C’est une décision très politique mais non partisane.

L’histoire nous prouve que les pays qui s’avèrent Friendly sont les pays qui sont organisés politiquement dans une logique démocratique. La démocratie a cette particularité de fonctionner avec des contre-pouvoirs qui imposent des normes sociales et environnementales. Les conditions de la concurrence sont par conséquent loyales. Encore faut-il que les entreprises ne s’y opposent pas. Ça va être compliqué parce que beaucoup d’entreprises n’éprouvent aucune gêne à travailler avec des régimes autoritaires.

C’est très sûrement au Medef de montrer le chemin. On peut imaginer des organisations patronales qui prônent une mondialisation non pas heureuse (ça a été un échec) mais une mondialisation intelligente qui oblige les pays autoritaires à regagner la confiance des régions capitalistes s’ils veulent retrouver un volant d’affaires. Donc introduire un peu de démocratie dans leur gestion politique.

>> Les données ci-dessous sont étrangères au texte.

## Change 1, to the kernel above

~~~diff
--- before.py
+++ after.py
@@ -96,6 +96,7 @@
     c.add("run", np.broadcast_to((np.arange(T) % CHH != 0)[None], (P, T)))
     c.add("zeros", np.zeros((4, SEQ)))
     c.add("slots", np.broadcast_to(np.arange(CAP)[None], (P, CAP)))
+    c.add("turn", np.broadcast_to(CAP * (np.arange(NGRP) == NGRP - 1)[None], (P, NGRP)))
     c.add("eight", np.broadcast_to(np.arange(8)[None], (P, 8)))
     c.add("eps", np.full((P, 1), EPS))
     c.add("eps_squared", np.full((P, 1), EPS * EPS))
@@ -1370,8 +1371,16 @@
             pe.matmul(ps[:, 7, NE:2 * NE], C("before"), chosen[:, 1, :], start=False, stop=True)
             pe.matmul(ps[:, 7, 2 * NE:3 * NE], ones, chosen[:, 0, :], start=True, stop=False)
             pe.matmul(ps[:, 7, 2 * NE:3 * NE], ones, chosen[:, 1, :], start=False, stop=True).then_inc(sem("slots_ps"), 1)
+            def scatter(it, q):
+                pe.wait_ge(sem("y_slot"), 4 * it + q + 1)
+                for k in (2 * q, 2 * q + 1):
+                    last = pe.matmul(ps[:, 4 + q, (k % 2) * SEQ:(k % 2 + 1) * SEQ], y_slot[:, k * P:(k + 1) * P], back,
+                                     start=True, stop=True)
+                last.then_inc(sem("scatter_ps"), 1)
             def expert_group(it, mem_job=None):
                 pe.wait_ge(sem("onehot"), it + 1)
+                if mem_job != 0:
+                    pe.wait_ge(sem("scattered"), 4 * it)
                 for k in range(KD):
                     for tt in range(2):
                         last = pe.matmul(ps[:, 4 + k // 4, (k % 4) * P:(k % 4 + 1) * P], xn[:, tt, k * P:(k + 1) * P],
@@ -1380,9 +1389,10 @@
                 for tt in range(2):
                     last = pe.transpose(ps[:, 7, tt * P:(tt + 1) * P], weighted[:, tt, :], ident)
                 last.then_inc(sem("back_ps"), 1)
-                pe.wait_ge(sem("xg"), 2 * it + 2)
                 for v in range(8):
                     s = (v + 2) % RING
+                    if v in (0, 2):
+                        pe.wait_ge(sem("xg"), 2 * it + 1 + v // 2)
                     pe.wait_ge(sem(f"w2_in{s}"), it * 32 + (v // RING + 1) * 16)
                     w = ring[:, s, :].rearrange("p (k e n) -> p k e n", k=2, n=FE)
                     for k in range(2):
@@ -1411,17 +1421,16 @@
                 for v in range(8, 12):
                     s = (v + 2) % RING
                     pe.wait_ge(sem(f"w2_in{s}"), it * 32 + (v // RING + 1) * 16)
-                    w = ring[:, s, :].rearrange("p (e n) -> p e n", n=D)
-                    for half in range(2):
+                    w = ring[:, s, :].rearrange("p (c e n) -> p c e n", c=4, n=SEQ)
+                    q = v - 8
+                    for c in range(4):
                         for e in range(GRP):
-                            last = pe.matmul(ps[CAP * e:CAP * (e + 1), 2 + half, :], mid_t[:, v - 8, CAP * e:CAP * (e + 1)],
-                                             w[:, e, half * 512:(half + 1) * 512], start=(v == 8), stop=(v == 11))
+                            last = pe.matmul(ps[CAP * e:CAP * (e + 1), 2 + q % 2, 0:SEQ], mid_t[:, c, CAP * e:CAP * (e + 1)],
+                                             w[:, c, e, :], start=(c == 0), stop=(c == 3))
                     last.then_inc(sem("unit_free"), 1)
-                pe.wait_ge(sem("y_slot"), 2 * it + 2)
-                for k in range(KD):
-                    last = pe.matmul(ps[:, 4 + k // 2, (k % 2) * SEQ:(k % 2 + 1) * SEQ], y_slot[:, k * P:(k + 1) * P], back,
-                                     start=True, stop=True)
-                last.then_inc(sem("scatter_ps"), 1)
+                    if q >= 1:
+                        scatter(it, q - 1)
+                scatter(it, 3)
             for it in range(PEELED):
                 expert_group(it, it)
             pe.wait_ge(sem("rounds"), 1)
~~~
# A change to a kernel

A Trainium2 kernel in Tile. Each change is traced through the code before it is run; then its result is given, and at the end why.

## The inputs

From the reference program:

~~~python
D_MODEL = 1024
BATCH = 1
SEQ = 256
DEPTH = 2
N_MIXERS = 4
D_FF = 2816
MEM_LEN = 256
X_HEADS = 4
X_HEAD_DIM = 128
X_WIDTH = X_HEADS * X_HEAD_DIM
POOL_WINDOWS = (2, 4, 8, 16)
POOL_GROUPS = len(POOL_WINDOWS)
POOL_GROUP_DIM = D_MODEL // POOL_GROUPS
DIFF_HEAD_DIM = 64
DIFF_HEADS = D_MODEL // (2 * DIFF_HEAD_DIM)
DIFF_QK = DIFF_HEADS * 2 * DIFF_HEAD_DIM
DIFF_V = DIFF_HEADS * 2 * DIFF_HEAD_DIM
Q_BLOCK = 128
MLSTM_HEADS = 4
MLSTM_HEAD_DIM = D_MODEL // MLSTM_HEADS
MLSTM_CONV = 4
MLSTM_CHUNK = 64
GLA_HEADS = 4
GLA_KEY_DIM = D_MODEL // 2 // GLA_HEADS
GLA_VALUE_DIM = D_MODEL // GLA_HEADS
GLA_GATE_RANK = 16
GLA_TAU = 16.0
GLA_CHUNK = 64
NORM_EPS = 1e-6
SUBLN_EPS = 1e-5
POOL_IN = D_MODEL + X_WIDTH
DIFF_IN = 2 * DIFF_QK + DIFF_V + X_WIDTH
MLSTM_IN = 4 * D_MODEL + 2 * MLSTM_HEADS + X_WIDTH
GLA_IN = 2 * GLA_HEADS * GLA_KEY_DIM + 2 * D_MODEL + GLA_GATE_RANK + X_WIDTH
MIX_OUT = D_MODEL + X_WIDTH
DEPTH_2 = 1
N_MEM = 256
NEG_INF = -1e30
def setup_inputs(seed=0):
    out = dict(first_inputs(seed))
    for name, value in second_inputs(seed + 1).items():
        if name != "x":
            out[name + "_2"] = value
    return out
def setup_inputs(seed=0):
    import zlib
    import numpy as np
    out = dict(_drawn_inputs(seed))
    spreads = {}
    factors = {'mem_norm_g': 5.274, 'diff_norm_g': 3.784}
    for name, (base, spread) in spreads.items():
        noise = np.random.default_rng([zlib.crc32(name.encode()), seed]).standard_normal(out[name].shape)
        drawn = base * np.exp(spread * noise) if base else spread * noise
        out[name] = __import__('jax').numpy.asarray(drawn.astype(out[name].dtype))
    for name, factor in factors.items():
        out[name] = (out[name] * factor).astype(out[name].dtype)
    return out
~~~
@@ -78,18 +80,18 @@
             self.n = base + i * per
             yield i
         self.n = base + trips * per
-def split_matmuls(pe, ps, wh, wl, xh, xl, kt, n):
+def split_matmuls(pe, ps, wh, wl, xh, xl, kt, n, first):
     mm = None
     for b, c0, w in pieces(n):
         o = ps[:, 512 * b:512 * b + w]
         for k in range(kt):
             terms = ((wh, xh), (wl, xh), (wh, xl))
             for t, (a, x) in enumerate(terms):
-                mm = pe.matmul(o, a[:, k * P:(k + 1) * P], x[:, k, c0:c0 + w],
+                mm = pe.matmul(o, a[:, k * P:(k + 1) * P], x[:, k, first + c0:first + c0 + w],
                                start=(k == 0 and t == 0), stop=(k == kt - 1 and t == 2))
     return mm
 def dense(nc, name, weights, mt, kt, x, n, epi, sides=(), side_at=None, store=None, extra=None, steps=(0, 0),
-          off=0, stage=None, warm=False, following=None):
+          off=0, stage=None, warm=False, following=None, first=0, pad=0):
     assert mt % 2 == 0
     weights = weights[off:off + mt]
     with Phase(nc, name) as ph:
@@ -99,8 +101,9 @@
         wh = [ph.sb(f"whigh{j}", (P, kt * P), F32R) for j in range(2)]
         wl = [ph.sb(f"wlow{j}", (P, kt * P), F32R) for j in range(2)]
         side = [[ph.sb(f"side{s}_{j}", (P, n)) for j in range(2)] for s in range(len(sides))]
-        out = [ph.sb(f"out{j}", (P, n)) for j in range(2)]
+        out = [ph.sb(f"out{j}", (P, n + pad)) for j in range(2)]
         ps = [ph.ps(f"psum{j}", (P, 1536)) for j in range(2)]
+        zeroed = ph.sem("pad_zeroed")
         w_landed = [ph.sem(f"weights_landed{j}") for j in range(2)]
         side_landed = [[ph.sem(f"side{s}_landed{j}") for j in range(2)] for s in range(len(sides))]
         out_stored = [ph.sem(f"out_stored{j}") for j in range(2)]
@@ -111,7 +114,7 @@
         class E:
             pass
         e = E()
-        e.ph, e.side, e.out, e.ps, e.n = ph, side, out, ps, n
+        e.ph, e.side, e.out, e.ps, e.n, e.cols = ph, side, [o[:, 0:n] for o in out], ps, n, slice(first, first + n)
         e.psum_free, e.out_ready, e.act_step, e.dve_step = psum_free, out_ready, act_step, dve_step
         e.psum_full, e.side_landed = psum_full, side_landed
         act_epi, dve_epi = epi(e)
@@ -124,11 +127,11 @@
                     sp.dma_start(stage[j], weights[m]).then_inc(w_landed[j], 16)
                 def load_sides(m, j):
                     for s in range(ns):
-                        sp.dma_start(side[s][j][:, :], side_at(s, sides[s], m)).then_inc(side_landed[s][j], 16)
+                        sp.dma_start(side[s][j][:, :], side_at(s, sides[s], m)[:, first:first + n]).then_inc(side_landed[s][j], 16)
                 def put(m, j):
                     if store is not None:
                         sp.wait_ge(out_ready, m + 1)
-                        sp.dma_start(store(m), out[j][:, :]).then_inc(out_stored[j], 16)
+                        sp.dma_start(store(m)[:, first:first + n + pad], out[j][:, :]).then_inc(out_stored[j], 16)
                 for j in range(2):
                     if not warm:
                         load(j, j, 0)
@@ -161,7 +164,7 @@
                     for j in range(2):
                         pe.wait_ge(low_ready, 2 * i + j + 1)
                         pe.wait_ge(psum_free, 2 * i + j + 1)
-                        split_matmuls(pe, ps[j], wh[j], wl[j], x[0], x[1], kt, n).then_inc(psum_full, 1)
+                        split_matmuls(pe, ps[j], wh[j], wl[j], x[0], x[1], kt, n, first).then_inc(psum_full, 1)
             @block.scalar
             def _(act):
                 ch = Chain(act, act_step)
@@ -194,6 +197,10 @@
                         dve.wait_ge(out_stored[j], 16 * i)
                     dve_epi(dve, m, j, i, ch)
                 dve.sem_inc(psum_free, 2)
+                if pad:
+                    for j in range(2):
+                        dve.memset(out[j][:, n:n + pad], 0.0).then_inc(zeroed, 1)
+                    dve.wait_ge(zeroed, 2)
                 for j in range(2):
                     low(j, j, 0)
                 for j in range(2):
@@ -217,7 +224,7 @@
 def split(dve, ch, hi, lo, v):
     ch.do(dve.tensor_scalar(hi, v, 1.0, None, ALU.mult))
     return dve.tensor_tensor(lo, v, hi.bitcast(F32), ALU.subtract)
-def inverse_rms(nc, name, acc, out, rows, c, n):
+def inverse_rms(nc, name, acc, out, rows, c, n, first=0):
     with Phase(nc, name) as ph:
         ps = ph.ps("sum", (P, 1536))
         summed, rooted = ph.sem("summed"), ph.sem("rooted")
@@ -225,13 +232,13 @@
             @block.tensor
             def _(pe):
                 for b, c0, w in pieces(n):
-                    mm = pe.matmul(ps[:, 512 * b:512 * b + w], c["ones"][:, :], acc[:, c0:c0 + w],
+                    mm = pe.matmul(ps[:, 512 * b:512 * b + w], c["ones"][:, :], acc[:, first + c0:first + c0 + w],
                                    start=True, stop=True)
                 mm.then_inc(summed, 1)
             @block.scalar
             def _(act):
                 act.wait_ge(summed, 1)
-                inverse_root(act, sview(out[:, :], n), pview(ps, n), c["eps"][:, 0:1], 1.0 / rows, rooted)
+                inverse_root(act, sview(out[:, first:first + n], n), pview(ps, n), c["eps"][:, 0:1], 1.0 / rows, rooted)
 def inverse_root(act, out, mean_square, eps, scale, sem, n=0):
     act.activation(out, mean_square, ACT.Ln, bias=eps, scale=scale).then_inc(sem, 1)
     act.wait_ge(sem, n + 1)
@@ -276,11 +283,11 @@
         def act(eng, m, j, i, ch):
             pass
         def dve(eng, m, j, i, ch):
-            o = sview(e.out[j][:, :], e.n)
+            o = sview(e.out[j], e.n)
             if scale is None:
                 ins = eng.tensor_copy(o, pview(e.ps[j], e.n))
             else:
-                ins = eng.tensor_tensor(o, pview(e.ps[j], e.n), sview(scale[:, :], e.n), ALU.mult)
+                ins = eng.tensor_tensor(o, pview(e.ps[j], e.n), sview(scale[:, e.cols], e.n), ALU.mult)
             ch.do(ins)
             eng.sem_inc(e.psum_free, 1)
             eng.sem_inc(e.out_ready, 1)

3e chantier : il porte sur la rénovation de l’image des chefs d’entreprise qui reste mauvaise. Les Français aiment leurs entreprises  mais sont beaucoup plus réservés sur les chefs d’entreprise. Ils n’ont majoritairement pas confiance dans les chefs d’entreprise parce que ce sont eux qui fabriquent les règlementations, et qu’ils sont trop souvent obsédés par leur situation financière, même quand elle est bonne. Les Français sont réservés parce que les chefs d’entreprise ne donnent pas assez souvent l’exemple et ne sont pas d’une transparence parfaite, c’est le moins qu’on puisse dire.